Indigenous Led Hepatitis C Treatment Model To Achieve Elimination In Big River First Nation


Author: McAdam R, Gardiner C, Pandey M, Skinner S, Smith L A, Klein D

Theme: Models of Care Year: 2018

Background:
In Indigenous communities high Hepatitis C (HCV) rates related to injection drug use is
observed, but limited access to HCV screening and treatment often lead to poor health
outcomes. Following community consultation, HCV was acknowledged as a health priority in Big
River First Nation, Canada (BRFN). With community leadership’s approval, community
members partnered with Infectious Disease specialist (IDs) and health researchers, obtaining
funding to develop a community lead HCV care model and elimination program.
Approach:
Central to this community led HCV care model is community based nursing staff providing
accessible screening, counseling, education and support in community. Directly Observed
Therapy is implemented to ensure greater adherence to HCV treatment and addiction treatment
is offered through the suboxone program. Additional support and case management is
coordinated through texting. Elders and community members provide culturally appropriate
mental health and addiction support, cultural ceremonies and education. Administrative staff
manages logistics aspects of program delivery and liaise between frontline providers and
community leadership. Chief and Council promote screening and treatment uptake and
advocate for sustainable funding from provincial and federal governments.
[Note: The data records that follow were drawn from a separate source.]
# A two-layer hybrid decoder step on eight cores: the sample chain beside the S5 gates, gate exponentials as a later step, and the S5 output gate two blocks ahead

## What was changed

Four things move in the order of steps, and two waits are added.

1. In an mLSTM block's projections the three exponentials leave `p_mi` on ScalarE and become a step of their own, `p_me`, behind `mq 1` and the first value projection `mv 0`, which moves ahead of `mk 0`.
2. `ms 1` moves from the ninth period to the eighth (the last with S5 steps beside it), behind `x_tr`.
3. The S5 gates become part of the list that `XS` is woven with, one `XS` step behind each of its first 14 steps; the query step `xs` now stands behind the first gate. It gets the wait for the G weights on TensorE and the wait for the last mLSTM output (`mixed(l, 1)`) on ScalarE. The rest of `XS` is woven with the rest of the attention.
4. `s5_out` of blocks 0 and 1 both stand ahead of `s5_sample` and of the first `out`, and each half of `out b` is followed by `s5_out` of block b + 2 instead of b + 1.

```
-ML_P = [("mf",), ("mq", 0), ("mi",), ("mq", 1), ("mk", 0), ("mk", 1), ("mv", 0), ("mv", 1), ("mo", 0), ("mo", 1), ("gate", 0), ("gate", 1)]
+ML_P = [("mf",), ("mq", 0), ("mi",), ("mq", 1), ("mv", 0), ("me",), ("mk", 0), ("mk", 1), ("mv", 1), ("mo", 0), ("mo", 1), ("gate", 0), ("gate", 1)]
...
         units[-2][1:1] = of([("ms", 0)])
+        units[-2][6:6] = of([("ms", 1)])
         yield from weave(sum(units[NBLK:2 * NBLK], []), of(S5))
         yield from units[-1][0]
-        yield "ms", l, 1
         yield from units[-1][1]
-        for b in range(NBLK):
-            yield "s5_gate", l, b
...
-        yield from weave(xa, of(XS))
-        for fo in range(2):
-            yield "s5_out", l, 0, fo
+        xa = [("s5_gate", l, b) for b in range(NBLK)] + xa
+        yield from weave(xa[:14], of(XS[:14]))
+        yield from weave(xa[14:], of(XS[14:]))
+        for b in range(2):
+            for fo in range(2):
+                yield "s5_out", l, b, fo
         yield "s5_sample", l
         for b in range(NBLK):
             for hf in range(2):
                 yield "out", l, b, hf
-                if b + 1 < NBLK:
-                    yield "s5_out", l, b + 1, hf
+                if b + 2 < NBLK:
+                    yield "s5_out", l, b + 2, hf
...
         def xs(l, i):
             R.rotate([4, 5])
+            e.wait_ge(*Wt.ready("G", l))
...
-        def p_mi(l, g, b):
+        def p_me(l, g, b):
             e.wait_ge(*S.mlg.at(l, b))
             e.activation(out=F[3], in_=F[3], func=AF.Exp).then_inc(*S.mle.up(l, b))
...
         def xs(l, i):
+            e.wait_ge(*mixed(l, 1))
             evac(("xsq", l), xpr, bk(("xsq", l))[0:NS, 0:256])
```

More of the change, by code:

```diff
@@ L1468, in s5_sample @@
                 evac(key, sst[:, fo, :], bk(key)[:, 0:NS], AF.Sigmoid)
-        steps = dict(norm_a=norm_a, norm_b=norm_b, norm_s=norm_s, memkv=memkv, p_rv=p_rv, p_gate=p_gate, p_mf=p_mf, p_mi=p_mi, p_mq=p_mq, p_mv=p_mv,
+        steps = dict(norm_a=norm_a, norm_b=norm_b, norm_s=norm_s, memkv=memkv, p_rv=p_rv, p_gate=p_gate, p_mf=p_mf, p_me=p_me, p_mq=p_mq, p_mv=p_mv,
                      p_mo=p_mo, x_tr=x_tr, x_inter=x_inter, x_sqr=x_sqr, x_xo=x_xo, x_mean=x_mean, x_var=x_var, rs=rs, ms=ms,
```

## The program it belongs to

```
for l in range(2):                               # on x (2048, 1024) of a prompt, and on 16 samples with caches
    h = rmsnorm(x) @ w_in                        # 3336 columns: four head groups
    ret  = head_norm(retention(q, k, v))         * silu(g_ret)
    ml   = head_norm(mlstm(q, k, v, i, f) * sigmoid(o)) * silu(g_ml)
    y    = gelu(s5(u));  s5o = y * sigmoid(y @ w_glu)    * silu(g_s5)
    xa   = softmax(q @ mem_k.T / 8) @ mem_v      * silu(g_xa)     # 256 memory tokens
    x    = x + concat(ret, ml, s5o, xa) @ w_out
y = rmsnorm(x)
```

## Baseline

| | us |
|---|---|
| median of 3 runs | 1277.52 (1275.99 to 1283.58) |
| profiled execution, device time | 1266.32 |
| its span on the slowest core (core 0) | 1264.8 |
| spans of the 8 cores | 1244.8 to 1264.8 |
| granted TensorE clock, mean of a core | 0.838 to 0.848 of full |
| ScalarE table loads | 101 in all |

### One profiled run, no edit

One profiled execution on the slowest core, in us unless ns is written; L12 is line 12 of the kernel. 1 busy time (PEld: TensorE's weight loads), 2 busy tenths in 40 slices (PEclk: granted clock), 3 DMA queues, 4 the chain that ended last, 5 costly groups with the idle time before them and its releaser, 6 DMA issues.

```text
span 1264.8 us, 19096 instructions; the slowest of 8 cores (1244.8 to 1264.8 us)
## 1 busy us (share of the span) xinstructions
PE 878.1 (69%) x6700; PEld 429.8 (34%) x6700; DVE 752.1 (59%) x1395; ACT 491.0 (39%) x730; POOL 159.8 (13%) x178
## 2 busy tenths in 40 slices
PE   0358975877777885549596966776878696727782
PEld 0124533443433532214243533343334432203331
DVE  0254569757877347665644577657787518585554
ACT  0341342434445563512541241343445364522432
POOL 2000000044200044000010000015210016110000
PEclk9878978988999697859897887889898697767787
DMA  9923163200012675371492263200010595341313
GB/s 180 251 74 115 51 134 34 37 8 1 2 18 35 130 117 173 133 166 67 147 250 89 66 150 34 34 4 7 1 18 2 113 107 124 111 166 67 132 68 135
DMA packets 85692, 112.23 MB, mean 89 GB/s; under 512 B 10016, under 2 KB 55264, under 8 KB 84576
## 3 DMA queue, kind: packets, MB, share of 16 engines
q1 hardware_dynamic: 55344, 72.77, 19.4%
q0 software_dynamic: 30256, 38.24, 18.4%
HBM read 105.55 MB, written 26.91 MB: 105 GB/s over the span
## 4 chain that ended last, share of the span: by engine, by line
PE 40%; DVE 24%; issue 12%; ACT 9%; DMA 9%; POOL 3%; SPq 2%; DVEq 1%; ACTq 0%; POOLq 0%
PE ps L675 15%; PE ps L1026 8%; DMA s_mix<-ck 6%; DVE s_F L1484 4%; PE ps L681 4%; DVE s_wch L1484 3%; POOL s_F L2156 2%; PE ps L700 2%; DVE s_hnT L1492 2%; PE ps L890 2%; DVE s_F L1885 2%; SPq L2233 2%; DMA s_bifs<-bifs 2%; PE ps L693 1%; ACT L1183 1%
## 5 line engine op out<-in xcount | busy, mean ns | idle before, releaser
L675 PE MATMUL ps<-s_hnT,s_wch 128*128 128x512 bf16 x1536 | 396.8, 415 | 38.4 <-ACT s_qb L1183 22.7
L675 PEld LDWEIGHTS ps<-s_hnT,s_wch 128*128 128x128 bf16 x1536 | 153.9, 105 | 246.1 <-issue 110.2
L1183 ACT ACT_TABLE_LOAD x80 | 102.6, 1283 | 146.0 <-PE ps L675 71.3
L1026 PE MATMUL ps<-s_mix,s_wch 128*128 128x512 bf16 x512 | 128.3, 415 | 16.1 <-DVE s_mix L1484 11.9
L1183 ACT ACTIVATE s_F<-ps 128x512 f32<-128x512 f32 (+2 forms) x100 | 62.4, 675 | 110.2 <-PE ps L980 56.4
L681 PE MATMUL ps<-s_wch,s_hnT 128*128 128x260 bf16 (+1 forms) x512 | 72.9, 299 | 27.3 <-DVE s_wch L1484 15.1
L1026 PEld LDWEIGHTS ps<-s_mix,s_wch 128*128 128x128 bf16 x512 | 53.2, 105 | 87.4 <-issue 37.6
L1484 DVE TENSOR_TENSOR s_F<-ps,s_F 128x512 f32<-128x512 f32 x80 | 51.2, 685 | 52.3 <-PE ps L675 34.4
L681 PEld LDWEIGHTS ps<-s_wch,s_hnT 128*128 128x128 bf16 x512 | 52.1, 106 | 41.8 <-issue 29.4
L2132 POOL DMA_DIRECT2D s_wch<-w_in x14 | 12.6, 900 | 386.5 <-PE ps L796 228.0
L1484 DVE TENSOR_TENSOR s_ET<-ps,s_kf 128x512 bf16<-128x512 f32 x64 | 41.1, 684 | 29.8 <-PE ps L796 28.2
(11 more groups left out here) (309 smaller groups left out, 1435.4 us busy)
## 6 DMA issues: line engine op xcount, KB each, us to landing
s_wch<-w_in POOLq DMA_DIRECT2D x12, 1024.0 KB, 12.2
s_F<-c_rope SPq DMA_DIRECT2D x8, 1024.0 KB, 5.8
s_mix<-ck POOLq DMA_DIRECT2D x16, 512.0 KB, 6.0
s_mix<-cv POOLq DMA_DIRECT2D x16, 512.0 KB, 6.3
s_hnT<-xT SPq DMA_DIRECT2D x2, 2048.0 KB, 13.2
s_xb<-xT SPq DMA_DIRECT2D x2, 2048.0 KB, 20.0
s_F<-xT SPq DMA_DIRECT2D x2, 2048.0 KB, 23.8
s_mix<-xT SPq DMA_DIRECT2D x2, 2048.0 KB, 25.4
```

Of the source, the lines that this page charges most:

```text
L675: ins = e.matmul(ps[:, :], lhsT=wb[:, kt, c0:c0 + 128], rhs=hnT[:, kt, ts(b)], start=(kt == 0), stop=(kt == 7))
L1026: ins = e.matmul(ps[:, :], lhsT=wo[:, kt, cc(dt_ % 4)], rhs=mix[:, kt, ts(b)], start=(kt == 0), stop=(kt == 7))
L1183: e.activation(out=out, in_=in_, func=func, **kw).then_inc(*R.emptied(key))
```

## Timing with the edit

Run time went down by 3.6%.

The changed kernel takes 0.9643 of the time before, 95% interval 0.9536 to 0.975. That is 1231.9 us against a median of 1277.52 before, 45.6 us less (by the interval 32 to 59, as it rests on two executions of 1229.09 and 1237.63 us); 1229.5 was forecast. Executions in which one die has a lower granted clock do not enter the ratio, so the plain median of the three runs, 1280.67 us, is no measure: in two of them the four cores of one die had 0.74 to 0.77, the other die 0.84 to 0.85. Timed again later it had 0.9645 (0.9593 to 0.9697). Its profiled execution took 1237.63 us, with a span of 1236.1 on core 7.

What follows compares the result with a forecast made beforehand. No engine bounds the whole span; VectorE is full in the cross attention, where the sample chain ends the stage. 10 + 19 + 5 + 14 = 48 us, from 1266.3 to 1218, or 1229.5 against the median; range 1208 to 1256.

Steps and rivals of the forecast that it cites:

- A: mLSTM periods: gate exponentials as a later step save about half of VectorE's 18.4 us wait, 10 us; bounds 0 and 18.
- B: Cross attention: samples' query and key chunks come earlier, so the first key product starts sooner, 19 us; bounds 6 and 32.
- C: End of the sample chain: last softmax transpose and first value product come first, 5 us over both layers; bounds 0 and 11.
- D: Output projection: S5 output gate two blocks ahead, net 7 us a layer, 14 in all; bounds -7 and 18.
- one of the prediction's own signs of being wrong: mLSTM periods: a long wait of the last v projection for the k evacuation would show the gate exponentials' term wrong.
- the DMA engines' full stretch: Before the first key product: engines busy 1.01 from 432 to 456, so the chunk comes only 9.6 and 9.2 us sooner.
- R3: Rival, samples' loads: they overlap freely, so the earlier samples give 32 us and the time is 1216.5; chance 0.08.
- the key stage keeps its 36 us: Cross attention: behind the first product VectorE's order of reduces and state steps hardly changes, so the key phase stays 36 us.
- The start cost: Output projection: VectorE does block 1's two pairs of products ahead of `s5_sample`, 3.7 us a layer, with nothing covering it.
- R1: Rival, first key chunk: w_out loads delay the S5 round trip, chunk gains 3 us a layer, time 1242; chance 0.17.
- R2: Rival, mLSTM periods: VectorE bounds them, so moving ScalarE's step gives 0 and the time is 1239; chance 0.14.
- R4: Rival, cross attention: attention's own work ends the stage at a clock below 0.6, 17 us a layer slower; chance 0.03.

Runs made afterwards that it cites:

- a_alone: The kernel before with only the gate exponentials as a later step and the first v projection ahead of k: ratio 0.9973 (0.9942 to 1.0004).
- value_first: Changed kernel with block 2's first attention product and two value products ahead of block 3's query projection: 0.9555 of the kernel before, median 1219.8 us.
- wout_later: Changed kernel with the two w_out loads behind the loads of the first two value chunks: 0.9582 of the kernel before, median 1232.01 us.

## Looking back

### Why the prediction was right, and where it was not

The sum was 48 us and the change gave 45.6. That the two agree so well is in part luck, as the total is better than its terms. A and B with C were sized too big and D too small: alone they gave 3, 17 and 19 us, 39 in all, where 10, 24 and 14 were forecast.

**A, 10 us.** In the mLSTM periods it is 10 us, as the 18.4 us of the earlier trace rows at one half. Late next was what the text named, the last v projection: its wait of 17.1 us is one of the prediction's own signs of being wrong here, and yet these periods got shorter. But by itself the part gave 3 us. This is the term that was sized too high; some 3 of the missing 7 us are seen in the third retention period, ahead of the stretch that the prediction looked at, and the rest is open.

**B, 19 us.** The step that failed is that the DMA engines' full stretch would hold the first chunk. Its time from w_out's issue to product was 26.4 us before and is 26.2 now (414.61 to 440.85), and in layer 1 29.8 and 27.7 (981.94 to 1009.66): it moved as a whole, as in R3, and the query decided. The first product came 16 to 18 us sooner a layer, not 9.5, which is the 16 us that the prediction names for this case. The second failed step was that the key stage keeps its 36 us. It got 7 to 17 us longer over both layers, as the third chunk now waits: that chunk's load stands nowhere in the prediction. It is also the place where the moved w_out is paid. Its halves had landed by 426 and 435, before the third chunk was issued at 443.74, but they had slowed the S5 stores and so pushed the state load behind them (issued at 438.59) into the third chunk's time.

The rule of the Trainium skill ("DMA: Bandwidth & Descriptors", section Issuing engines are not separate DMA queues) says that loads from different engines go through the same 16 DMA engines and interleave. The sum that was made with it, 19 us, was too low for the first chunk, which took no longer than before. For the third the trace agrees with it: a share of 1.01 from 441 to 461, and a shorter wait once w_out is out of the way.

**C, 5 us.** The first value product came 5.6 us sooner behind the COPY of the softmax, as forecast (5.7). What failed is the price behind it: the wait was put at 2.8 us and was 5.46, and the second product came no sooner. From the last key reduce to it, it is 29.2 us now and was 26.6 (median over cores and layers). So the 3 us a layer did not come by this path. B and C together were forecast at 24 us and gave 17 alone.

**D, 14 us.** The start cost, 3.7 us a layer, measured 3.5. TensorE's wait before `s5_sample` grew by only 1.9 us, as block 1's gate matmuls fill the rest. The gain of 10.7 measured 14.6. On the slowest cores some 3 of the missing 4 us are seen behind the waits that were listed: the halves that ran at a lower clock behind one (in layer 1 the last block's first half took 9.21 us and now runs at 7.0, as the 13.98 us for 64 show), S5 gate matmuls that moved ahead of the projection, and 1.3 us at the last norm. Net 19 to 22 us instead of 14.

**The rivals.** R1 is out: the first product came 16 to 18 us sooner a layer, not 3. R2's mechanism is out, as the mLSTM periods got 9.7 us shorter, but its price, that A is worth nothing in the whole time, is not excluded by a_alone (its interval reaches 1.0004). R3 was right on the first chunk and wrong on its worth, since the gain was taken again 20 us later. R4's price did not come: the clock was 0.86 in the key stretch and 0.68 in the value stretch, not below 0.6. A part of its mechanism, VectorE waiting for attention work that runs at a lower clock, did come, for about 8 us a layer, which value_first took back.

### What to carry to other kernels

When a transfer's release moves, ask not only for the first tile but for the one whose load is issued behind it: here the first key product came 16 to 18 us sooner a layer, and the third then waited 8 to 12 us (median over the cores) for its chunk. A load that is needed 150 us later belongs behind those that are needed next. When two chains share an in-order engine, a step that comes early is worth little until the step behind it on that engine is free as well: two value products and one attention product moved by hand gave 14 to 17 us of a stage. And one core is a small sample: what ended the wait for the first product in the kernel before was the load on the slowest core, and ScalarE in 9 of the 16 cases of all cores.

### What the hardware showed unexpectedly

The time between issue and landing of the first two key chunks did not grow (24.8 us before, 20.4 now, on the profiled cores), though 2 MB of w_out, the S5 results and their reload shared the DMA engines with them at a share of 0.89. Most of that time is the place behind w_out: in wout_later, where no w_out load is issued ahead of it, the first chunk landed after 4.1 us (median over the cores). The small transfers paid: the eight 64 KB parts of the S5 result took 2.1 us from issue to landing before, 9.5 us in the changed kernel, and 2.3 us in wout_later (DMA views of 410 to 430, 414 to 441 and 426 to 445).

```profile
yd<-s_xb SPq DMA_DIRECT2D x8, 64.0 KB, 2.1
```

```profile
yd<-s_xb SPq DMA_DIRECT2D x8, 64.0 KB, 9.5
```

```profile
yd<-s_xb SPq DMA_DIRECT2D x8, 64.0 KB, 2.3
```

Clinical care is
managed by community nurse in collaboration with IDs in urban center through face-to-face
consultation in community and through telehealth.
Outcome:
Since 2016, 130 individuals were screened, out of which 51 are active injection drug users, 11
(28%) spontaneously cleared, 40 (31%) are antibody positive, 21/29 (73%) are on treatment, 17
completed treatment.
Conclusion:
This culturally supportive, community led model effectively improved access to timely screening,
diagnosis and treatment for HCV positive patients in BRFN, even amongst people with IDU.
Collaborative partnership with academics and clinicians can help communities develop
community focused health interventions. Future efforts will be directed towards reducing new
and reinfections and programing has been scaled up to achieve elimination.